Dodd supposed he had to now. ‘Ay, sir.’

‘Well, hurry up, I don’t want a mob going with me.’

They went out through the sally-port to which Carey had the key and rode round to the fenced-off racecourse. Dodd had lost more money there than he cared to think about.

They left their horses at the other end of the course, securely tied. Then they went down to the end where the archery butts and the new shooting range were set up.

It turned out that what Carey really wanted was to see how well Dodd could shoot with the Courtier’s own wheel-lock dags. Dodd thoroughly disliked firearms, and once he had warmed a little to the argument was a stout defender of longbows.

‘See ye, sir,’ he said, as Carey demonstrated how to wind up the lock which spun a wheel against the iron pyrites in the clamp, making the sparks that supposedly lit the fine powder in the pan and thus fired the gun. ‘See ye, an arrow kills ye just as deid as a bullet and I can put a dozen in the air while ye’re fiddling about with yer keys and all, sir.’

‘Well, try it anyway, Sergeant.’

‘Och, God,’ said Dodd under his breath, who hated loud noises in the morning. He took the dag, sighted along the barrel to the target and fired. The kick was not as brutal as a caliver, but the boom and the smell of gunpowder made his eyes water. Carey had the armoury caliver and was loading it briskly, lit the match in the lock, put the stock on his shoulder, took a sideways stance and aimed the gun. The roar nearly blew the top of Dodd’s head off and a hole appeared in the target, irritatingly close to the bull. Dodd’s bullet had puffed sand and sawdust a yard below the target.

Behind them the market traders from the city were setting up their stalls ready for the muster, being chivvied into their proper pitches by harassed aldermen’s servants. They had looked up at the sound of guns, but turned back to their own affairs once they saw that nobody was attacking.

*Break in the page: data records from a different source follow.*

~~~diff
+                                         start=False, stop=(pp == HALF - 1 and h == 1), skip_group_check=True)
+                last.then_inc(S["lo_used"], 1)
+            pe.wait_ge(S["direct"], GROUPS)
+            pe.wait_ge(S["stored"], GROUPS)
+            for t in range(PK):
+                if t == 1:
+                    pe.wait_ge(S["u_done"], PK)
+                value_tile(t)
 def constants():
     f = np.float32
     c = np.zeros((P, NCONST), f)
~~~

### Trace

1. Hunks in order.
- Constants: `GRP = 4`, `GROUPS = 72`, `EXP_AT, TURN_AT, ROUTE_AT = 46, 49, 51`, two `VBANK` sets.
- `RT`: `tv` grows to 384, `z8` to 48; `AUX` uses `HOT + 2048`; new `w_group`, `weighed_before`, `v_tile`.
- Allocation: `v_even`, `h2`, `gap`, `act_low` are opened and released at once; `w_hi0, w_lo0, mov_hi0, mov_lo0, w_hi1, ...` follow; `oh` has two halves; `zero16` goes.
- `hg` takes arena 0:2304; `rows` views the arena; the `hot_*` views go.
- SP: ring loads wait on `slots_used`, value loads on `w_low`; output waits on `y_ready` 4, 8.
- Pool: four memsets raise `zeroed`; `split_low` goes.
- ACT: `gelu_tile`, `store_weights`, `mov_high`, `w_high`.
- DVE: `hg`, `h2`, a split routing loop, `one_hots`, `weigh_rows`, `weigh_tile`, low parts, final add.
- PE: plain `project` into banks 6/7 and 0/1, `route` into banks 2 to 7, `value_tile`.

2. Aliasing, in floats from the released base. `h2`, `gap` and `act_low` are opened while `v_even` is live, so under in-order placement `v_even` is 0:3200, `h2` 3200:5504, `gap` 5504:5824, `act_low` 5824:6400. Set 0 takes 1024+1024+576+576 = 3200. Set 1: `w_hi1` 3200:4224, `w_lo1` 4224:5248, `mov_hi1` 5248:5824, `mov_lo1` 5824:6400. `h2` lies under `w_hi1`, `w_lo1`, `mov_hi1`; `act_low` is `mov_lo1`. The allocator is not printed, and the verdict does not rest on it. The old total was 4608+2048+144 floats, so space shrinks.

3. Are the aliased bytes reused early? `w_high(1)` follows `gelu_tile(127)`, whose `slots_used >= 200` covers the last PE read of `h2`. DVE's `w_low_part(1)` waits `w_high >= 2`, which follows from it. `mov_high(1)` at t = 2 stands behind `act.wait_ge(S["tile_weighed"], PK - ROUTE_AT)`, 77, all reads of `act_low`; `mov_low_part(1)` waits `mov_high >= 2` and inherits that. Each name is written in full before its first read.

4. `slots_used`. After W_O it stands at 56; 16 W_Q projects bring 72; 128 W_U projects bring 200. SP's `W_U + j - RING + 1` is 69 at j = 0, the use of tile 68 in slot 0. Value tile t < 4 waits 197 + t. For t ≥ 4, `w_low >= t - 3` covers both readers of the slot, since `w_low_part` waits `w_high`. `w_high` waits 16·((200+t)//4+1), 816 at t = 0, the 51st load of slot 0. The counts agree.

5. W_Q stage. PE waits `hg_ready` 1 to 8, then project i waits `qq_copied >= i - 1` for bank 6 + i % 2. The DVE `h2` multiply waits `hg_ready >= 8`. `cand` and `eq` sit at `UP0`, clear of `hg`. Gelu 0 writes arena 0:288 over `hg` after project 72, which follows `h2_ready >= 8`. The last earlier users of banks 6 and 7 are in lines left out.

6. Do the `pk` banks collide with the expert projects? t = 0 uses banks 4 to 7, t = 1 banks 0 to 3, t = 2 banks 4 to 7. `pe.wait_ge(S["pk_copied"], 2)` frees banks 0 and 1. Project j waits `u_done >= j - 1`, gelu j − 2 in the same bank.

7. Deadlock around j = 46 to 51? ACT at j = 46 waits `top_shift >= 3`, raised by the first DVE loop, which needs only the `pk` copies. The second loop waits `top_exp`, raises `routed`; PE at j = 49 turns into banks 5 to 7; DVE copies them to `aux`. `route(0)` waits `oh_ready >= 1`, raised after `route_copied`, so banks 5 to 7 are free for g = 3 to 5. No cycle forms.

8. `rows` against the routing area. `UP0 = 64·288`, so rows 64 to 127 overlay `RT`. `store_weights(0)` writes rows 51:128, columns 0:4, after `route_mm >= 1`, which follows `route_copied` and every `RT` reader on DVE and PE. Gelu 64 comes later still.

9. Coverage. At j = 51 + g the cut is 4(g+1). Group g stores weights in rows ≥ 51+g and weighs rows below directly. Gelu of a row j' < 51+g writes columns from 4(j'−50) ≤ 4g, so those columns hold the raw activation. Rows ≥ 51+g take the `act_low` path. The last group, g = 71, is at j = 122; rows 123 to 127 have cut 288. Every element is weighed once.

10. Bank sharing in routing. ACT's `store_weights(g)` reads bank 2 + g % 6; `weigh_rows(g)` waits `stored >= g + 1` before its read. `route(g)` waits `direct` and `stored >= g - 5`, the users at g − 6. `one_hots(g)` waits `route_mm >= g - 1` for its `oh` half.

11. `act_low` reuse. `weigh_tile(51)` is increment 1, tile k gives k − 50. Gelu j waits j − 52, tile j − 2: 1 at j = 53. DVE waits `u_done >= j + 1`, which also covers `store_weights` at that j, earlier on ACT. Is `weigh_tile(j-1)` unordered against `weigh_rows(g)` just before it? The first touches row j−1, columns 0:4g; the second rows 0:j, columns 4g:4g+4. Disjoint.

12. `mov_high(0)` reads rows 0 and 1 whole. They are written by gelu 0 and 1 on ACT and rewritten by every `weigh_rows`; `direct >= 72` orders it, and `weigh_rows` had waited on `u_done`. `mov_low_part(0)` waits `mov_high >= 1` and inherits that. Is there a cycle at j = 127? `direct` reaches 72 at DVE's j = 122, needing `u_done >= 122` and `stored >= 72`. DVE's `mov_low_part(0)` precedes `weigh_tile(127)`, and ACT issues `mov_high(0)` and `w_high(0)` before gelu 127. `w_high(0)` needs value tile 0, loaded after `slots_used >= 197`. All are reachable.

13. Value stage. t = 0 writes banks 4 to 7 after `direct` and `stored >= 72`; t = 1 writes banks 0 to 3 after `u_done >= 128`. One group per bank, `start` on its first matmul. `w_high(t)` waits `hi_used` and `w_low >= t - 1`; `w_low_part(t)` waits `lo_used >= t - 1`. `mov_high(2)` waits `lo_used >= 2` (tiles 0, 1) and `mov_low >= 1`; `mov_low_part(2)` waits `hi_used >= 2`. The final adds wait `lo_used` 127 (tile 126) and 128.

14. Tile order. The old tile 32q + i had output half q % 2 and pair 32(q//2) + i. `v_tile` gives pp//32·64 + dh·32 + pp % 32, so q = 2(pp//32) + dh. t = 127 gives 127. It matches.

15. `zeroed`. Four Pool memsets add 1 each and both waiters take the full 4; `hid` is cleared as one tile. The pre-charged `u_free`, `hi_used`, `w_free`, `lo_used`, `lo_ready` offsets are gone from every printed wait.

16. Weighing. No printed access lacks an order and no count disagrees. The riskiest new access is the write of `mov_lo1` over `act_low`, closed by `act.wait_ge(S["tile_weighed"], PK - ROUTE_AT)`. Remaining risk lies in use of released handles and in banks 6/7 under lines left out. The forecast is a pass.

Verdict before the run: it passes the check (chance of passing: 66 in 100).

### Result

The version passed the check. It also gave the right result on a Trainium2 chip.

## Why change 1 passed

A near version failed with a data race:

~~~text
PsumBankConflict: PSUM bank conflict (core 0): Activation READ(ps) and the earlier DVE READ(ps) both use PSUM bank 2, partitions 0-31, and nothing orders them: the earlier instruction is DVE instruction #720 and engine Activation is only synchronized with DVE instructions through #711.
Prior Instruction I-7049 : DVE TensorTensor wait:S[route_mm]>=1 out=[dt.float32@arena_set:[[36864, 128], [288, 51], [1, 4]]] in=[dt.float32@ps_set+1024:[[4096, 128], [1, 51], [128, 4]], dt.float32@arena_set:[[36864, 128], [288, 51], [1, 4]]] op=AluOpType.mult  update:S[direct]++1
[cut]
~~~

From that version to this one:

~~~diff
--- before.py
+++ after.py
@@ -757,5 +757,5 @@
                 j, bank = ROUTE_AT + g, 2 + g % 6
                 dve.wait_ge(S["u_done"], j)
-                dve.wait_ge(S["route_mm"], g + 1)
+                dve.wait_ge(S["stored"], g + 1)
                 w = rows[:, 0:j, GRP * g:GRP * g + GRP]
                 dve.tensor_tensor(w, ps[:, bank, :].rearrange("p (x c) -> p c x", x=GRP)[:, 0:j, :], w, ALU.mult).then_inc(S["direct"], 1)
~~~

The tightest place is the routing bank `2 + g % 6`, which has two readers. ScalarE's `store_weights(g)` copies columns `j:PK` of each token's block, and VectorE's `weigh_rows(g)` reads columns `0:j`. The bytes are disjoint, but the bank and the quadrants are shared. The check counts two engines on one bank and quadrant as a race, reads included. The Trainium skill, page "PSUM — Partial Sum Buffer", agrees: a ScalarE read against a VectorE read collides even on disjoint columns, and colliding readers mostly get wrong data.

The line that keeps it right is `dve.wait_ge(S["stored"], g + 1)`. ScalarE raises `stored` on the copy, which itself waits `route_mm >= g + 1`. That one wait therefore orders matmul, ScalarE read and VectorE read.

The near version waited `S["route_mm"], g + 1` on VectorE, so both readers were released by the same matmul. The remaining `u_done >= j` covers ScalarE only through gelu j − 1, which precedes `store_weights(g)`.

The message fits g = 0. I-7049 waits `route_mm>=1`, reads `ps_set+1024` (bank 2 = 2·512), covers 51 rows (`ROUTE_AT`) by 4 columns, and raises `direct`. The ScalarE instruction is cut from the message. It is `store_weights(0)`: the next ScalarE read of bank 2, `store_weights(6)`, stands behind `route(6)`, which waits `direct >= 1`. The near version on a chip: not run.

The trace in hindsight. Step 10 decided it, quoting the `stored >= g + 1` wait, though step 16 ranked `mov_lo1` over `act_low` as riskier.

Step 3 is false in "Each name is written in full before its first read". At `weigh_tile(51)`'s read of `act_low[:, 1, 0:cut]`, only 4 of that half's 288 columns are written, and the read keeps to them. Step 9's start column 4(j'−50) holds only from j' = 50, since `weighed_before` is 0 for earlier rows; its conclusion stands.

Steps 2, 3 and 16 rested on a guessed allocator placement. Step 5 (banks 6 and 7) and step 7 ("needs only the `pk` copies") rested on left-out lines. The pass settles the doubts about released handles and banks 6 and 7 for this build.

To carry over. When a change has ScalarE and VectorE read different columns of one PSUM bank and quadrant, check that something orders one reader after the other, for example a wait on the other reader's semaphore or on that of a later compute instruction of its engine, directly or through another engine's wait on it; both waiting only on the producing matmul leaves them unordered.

‘Firearms are the future, Sergeant,’ said Carey didactically, while Dodd carefully swabbed, charged, loaded and wound up the dag again. ‘Anyone who’s fought on the Continent knows that.’

‘The future?’ repeated Dodd, thoroughly confused.

‘It takes five years to make a longbowman and six weeks to make an arquebusier, it’s as simple as that. This time remember it isn’t a bow, you don’t need to aim low at this distance. Think of a straight line from the muzzle to the bull.’

While he talked he was reloading the caliver, each movement precise, identical and rhythmic. Dodd watched, recognising something new in the way he did it. Carey smiled.

‘Dutch drill,’ he explained as he finished. ‘I’m planning to teach it to you and the men once we get hold of the guns.’ He stood square to the target, lifted and lowered the caliver to his shoulder and squinted as he aimed.